13 Responses to “The Asah Creative {1 of 2}”

  1. Lizzie says:

    Beautiful. It is enough – even when I have to remind myself of this most days – it is enough.

  2. dave says:

    glad you liked it! be sure to check out Ross’s blog for more great stuff!

  3. Nice text and quote, I shall explore the site. Some words came today, old ones, but I realised they need a new body around them, maybe later today but here they are anyway: ‘letting go of the diamond sky whilst the ground is eroding’. Heaven and earth and being.

  4. I love what is written here. Very affirming, as I am always finding God’s Truth in literature…. and as I long to write in a way which is infused with His creative power.

  5. J Ibanez says:

    Fantastic! I relate to the loss of flavor that sometimes various expressions of faith can experience and the drive to rediscover it anew through various endeavors (art for creatives like us, I’m sure others have alternate venues as well).

  6. David says:

    “The room to roam. The taste of the air.”

    Good words here, Ross. Thanks for the gift.

  7. What a beautiful reminder that we are in the Far Country. Thanks for that, Ross.

  8. Nathan says:

    Wow.

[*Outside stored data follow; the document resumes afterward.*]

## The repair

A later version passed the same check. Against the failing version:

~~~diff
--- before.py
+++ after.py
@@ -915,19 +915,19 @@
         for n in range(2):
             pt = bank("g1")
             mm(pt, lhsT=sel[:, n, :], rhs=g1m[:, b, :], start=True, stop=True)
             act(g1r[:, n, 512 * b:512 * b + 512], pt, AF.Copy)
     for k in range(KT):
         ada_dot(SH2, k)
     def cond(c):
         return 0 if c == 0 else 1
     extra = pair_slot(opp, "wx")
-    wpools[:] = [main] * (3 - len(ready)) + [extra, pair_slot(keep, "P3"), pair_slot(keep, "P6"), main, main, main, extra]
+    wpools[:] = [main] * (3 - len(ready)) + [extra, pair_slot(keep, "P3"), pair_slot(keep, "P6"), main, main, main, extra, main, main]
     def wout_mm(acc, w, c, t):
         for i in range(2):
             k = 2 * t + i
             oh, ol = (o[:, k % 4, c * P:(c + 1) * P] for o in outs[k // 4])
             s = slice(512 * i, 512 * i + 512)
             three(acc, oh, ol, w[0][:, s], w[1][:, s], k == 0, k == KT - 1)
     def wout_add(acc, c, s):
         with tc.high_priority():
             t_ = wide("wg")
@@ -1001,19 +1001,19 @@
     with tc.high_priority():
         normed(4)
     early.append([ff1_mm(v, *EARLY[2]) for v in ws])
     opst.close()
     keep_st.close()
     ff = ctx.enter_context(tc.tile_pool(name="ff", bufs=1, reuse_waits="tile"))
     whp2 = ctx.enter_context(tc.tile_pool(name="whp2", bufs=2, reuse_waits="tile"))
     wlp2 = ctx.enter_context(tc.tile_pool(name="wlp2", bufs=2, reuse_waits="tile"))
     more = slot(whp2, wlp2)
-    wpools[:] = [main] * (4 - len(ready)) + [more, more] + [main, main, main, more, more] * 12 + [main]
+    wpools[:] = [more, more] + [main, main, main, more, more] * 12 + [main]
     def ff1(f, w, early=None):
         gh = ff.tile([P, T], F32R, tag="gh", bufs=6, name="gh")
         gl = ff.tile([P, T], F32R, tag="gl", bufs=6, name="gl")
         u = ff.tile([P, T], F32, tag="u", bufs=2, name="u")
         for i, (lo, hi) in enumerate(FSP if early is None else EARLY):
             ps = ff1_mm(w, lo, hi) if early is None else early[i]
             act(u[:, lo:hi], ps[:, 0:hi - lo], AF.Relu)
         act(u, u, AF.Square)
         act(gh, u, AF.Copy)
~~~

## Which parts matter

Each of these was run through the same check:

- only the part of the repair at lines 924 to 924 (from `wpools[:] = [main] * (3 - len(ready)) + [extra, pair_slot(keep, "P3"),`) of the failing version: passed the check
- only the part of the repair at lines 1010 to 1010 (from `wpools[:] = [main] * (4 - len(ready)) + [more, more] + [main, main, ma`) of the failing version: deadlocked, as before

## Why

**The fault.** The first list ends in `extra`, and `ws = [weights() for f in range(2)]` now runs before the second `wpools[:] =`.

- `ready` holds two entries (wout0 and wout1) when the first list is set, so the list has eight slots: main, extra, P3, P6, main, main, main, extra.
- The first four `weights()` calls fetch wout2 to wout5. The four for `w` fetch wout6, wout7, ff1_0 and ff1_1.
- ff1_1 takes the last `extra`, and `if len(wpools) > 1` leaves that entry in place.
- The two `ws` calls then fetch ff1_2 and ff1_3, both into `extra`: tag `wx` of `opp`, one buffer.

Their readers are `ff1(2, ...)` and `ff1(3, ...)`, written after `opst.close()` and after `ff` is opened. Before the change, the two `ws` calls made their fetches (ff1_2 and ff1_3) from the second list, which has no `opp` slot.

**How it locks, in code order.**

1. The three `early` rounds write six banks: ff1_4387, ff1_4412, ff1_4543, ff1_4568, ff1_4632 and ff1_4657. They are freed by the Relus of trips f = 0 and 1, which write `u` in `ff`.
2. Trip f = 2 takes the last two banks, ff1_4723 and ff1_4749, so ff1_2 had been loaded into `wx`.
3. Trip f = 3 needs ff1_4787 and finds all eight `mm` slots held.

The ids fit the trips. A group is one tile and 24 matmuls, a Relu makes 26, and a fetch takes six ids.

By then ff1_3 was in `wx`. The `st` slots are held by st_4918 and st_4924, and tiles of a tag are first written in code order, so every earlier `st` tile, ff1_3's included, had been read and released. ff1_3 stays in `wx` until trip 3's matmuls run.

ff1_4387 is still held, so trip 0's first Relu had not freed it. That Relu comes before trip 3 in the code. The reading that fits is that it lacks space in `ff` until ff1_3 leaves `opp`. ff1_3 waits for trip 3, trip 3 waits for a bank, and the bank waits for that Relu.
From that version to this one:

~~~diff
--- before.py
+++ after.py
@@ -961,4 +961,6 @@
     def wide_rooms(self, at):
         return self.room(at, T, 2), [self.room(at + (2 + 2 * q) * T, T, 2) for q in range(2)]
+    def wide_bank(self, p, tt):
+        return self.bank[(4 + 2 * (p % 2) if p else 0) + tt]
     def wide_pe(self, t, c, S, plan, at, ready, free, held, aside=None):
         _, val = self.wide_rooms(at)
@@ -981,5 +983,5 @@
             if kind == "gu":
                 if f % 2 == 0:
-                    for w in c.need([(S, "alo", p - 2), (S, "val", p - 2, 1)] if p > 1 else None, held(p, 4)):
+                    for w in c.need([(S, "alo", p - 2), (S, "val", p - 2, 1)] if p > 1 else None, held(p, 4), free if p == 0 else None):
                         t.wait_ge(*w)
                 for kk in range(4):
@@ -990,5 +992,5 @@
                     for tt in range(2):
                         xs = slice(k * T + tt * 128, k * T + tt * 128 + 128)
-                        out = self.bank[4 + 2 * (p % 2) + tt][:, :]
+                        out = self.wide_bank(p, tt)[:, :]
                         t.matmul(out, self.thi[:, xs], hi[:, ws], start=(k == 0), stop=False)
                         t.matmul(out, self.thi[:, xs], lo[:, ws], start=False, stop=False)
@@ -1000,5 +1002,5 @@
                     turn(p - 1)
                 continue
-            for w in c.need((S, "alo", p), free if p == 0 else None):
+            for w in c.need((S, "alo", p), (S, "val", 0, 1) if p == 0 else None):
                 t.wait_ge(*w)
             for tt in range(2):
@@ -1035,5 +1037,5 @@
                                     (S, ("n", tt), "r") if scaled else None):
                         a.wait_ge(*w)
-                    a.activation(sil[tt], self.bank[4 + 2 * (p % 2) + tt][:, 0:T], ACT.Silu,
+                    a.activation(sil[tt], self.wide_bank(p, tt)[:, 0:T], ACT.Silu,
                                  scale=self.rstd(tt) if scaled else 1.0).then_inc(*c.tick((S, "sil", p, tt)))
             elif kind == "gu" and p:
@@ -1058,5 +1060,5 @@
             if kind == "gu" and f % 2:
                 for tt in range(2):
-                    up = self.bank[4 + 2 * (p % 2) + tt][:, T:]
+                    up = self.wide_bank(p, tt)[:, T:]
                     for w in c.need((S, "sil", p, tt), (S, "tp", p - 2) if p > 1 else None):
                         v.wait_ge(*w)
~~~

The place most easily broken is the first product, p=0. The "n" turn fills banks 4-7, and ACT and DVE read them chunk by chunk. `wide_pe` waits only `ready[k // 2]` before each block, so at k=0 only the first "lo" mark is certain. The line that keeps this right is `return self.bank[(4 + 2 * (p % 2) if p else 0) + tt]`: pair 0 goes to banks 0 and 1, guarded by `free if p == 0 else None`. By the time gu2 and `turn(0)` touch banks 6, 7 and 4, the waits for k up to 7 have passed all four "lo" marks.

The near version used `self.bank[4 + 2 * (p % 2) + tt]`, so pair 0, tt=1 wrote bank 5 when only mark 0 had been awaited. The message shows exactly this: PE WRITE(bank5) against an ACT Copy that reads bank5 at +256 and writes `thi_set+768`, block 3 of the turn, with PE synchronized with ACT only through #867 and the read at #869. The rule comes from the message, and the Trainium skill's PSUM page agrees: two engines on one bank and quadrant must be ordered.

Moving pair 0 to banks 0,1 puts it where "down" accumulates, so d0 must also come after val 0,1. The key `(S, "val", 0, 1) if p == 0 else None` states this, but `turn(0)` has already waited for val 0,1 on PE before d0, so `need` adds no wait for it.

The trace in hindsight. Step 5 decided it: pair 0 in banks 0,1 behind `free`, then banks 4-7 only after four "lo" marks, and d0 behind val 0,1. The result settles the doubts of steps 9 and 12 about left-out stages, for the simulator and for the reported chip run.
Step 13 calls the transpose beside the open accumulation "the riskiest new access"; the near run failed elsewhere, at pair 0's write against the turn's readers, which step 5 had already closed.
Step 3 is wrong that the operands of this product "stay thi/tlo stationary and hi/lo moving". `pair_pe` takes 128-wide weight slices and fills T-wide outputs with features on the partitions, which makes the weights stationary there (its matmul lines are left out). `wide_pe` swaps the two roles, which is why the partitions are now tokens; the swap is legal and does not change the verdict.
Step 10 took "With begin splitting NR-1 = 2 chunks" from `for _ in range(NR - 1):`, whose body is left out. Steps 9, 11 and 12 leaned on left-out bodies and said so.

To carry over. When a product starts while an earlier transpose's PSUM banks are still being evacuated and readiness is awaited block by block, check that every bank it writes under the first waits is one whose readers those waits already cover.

Wonderful insights… Your thoughts on God’s creativity remind me of a 70 yr old nun who encouraged me to look for the ways God is creating the universe. As in, how is God’s creative power unfolding in my life today and in this universe-in-motion. She leant me this book which I would recommend: http://www.amazon.ca/The-Everything-Seed-Story-Beginnings/dp/product-description/1592980082

    Ross would you mind if I repost your piece in our camp blog (antikipper.com)? Will include credit and link to this page of course.